I was raised to believe in making moral choices. Healthy choices. Safe choices. Good choices. Choices based on reason, not emotion. Don’t follow your heart, your heart is stupid and will want things that are bad for you.
Here I am, at 38, having done my best to make moral, healthy, safe, good choices based on reason, not emotion.
It’s ironic the result has been my personal hell.
Having taken the route of the seemingly ‘wise’ choice netted me a life without anything – or anyone – that I actually wanted.
And to add a hefty kick to this existential crisis is the fact that I was promised making wise, healthy choices would lead to a better life, not just a better afterlife but a better life in the here-and-now.
I don’t believe in an afterlife.

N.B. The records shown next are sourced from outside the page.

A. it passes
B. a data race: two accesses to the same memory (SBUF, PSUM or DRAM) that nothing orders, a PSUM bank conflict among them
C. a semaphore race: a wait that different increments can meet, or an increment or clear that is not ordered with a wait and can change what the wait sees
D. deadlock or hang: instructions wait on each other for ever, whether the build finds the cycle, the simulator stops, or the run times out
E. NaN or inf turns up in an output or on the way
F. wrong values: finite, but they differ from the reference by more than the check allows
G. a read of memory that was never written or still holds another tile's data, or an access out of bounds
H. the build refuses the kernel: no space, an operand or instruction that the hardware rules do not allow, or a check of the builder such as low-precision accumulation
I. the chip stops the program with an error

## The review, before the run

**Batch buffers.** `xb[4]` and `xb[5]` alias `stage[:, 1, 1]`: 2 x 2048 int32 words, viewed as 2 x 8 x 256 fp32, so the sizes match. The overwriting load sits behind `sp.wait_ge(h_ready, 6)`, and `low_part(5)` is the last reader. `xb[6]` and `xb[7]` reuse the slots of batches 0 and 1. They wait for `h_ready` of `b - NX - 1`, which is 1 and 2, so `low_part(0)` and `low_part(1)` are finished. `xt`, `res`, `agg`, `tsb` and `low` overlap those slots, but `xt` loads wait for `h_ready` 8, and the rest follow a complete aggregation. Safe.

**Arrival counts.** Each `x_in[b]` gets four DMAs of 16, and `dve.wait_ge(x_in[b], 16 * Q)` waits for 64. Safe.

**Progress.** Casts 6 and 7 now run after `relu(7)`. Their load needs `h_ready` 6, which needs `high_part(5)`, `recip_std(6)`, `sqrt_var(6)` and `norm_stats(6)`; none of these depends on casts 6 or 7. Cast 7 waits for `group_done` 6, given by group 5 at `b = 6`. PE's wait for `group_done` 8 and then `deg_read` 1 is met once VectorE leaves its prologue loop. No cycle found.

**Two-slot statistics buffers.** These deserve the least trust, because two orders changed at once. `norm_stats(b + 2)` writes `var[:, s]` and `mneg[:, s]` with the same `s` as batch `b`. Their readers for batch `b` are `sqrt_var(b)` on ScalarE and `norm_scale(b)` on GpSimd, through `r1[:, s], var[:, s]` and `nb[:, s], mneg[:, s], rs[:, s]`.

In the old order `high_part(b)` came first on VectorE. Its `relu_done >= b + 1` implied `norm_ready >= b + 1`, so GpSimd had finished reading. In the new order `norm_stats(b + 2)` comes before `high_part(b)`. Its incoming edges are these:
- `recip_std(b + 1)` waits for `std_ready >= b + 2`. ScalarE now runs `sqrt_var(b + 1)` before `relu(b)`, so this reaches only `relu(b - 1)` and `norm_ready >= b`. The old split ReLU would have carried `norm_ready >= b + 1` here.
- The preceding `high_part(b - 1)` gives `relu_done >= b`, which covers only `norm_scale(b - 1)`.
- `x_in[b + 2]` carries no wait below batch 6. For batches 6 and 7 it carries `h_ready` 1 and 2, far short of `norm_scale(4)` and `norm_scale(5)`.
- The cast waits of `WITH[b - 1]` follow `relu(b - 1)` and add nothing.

All I’ve got is the here-and-now, and only half as much of that now – half if I’m lucky.
If making unwise or unsafe choices had gotten me killed, I wouldn’t care, because I’d be dead.
Making ‘wise’ and ‘safe’ choices netted me a personal, personalized hell and I care about that because I’m alive.
Why are you like this, life? Conversely, why am I like this, life?
There are people out there that would probably kill to take my place in my personalized hell.
I swear if there were a god consciously keeping tabs on us that god is sadistic and cackles over situations like mine. Or, possibly they’re Bender.